──────── Records to process ────────
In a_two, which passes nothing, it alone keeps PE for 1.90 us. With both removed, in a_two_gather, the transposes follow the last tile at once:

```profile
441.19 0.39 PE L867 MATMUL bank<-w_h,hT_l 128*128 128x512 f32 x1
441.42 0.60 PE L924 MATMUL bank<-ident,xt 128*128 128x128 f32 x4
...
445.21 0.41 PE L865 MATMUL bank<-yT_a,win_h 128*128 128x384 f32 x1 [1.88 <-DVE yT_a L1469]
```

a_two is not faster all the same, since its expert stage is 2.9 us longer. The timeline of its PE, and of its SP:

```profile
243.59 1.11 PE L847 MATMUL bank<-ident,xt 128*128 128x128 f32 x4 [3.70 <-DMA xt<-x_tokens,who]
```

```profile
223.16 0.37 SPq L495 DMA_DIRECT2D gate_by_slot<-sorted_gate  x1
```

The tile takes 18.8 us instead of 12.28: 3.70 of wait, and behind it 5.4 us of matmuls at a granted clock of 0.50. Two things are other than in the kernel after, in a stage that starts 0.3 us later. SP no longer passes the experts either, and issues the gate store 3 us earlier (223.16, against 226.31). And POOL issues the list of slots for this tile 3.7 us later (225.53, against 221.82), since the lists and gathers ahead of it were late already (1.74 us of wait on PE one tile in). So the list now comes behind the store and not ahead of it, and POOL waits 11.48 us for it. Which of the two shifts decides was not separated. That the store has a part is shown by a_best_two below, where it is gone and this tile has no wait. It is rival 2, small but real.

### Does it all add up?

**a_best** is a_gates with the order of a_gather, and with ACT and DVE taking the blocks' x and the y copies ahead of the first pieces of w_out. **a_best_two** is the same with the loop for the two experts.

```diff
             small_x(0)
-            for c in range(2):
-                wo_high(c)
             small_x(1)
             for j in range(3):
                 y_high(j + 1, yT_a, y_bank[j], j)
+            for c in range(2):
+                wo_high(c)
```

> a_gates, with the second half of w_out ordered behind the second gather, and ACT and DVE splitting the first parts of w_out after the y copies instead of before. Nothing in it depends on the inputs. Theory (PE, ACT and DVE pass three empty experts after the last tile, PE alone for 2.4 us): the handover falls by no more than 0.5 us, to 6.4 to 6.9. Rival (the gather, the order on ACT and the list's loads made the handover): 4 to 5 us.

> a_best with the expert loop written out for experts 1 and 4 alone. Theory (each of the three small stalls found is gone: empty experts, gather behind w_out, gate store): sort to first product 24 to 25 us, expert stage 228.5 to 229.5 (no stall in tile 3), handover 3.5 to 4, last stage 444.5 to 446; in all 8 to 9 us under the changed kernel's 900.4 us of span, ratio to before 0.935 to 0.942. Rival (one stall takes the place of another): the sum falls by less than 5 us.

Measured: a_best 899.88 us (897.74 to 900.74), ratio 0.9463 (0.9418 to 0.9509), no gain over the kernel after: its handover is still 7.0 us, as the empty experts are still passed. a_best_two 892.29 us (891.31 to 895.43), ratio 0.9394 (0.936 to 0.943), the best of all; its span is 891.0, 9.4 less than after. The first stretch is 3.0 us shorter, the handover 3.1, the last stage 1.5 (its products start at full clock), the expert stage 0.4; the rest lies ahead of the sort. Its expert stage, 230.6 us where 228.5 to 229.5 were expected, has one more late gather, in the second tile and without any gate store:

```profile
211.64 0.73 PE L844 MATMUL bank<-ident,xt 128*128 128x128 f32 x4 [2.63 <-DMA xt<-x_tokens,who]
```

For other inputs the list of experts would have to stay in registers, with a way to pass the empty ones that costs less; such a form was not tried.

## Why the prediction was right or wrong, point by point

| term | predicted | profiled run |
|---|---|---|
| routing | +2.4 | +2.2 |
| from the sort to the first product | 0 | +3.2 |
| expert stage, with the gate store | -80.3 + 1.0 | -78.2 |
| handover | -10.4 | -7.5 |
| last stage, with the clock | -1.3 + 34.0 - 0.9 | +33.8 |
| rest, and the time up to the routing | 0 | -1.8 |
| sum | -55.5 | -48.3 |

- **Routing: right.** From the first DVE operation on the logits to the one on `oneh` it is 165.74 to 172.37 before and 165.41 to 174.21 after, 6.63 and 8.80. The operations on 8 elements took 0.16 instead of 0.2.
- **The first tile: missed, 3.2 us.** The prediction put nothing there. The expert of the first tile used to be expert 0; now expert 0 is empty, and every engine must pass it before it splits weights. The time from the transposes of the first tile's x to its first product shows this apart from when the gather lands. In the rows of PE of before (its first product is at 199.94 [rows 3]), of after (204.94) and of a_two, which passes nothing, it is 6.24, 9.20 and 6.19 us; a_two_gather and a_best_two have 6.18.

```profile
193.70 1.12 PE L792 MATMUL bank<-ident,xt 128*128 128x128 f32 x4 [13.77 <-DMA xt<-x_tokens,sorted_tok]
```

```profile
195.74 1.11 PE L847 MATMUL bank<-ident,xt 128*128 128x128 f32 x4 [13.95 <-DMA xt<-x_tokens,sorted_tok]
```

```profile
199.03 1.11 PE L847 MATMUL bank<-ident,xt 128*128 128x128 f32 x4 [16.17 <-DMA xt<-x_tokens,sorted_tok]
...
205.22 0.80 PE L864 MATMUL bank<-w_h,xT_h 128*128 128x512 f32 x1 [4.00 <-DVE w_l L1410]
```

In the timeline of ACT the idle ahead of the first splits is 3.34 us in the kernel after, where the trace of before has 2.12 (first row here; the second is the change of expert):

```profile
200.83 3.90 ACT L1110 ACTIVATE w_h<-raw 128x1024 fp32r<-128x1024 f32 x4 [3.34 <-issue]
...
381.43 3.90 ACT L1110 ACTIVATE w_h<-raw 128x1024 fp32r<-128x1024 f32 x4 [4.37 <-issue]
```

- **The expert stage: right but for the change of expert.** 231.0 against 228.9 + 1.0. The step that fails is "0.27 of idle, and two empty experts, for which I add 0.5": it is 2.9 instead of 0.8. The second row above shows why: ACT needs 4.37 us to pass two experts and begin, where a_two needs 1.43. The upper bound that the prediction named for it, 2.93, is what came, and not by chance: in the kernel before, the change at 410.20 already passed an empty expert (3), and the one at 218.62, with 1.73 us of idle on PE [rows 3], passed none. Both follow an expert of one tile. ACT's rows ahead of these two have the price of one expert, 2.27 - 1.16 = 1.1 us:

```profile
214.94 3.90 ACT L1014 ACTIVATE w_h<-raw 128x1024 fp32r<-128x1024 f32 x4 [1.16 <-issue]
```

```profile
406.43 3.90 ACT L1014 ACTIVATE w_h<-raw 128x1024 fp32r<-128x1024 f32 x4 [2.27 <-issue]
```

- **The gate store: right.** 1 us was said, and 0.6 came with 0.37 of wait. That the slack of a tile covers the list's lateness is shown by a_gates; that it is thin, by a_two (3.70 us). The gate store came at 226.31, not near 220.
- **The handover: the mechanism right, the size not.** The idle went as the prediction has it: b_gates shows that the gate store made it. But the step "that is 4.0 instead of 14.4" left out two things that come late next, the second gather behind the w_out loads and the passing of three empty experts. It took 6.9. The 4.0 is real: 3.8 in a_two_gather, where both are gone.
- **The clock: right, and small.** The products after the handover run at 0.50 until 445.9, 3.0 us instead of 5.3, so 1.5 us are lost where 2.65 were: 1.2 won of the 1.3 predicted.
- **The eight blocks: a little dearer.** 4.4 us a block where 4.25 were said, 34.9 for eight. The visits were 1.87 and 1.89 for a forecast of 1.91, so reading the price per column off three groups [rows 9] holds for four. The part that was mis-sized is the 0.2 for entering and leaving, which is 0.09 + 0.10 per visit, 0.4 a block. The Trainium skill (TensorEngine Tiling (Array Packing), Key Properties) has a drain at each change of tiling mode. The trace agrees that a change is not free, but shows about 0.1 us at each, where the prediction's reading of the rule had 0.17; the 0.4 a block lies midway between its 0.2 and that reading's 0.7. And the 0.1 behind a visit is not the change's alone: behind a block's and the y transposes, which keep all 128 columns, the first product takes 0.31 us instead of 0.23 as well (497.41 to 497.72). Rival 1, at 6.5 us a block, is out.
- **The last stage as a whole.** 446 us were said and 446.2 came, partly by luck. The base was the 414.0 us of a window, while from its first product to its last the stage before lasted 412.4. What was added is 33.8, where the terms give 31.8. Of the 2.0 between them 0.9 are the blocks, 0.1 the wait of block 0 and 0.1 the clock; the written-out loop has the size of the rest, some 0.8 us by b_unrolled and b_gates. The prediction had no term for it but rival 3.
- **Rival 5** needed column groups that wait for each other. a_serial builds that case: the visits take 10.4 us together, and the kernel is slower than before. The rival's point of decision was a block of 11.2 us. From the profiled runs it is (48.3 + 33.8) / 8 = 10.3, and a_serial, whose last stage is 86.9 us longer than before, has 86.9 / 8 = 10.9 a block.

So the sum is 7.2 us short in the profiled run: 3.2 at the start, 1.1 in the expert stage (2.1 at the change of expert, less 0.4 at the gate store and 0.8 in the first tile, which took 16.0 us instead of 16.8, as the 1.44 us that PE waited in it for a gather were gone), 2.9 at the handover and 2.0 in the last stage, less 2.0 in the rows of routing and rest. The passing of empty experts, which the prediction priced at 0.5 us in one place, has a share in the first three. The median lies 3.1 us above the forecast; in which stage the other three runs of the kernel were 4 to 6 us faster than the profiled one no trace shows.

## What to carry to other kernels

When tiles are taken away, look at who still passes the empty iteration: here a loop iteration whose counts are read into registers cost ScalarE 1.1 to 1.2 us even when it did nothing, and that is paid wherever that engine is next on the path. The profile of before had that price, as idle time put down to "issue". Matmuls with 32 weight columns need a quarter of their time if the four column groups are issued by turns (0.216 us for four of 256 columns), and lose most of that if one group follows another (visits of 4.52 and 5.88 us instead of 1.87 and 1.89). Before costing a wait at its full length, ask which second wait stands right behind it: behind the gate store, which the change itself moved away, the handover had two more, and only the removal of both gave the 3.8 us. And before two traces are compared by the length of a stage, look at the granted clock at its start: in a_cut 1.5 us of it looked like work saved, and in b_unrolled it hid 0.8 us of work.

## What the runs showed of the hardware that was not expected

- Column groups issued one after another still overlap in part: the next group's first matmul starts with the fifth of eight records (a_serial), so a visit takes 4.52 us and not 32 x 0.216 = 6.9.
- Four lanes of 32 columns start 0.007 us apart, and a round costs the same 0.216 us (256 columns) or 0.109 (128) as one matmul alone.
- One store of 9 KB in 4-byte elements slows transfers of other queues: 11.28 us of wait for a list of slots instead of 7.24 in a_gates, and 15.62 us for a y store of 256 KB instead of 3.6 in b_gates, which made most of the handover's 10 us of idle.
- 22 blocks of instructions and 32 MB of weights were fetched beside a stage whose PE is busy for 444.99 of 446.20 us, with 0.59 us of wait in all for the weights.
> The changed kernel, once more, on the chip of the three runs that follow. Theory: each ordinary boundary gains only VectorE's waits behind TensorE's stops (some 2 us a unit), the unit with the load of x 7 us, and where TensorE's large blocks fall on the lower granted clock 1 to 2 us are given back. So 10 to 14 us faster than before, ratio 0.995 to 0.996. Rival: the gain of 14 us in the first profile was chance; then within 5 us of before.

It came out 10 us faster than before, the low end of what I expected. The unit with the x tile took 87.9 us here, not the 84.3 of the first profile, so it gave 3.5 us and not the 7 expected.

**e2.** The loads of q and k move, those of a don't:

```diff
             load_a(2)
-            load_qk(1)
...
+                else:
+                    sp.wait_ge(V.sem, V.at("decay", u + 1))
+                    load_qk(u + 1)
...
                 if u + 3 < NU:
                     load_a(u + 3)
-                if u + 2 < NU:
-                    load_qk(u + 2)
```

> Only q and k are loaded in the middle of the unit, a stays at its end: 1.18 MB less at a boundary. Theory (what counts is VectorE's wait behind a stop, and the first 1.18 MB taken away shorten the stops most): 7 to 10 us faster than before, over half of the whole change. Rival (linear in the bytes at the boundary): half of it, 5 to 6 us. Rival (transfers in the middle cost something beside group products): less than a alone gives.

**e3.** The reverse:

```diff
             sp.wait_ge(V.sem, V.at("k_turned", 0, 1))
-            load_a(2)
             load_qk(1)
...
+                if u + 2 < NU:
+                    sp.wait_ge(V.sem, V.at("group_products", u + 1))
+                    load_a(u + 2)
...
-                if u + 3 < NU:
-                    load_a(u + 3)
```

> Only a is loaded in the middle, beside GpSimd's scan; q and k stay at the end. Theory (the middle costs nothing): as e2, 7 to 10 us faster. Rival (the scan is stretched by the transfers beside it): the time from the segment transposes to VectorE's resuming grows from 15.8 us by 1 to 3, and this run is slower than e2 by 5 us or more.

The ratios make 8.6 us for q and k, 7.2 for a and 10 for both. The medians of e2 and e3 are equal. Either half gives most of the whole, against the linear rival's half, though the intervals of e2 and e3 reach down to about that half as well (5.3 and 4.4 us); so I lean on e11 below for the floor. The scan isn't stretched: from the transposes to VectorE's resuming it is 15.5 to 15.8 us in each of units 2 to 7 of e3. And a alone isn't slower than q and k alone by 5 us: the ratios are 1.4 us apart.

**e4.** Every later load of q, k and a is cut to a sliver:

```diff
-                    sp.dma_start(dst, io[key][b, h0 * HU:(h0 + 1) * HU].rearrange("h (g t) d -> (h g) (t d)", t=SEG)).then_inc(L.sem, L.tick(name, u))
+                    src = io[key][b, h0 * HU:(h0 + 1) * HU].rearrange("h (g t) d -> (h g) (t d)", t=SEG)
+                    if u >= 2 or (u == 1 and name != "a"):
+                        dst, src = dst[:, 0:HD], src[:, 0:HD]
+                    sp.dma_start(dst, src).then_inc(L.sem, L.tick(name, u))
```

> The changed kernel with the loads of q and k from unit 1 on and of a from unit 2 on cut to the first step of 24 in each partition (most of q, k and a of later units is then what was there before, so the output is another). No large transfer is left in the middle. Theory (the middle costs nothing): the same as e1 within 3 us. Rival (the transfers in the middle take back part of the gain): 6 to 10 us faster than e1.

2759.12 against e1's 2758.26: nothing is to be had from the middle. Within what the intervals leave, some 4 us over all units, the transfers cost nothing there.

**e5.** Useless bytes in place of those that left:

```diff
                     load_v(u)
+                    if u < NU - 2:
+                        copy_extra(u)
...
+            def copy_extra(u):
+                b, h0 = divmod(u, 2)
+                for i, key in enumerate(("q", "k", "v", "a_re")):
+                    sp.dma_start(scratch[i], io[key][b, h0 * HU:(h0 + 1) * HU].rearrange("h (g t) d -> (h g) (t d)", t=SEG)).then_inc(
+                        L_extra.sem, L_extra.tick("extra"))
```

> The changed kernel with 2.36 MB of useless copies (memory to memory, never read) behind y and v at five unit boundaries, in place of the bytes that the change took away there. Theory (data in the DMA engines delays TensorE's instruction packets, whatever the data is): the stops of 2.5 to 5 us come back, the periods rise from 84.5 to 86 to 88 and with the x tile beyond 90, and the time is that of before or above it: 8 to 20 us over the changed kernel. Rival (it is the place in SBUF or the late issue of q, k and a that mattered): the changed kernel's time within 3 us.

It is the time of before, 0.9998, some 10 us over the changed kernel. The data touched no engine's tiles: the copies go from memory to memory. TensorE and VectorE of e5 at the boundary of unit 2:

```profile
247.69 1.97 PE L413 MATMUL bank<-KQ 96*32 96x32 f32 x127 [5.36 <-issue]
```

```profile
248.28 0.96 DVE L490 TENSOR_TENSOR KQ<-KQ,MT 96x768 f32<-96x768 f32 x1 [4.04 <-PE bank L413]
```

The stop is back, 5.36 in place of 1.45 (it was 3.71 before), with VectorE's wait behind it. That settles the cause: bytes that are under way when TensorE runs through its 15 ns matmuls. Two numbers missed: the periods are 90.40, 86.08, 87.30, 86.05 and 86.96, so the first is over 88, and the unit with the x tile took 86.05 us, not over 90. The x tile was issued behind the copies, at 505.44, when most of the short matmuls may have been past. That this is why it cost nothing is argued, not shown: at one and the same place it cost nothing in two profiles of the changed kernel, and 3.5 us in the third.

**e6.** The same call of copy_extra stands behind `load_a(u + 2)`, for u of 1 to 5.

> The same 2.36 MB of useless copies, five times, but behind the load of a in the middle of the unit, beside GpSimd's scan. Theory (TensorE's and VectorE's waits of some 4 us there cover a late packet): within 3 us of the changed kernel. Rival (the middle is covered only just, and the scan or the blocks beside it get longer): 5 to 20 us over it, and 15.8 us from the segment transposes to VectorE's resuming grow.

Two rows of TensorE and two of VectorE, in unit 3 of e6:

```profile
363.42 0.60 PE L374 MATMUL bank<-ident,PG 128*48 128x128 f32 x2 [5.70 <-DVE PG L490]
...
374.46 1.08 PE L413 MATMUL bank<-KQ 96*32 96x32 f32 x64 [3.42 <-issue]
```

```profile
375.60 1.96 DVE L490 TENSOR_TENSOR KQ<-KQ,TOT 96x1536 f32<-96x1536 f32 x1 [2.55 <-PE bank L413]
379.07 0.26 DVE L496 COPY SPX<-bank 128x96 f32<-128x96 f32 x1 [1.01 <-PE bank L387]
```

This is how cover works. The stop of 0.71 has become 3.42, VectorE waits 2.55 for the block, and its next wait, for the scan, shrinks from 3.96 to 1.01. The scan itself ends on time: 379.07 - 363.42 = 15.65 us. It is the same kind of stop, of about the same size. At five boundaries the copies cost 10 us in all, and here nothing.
────────
### Task directions
Return word for word the lines above from the line with "- Four lanes" to the line with "- One store", including both and leaving out all others.

### Task output
- Four lanes of 32 columns start 0.007 us apart, and a round costs the same 0.216 us (256 columns) or 0.109 (128) as one matmul alone.
- One store of 9 KB in 4-byte elements slows transfers of other queues: 11.28 us of wait for a list of slots instead of 7.24 in a_gates, and 15.62 us for a y store of 256 KB instead of 3.6 in b_gates, which made most of the handover's 10 us of idle.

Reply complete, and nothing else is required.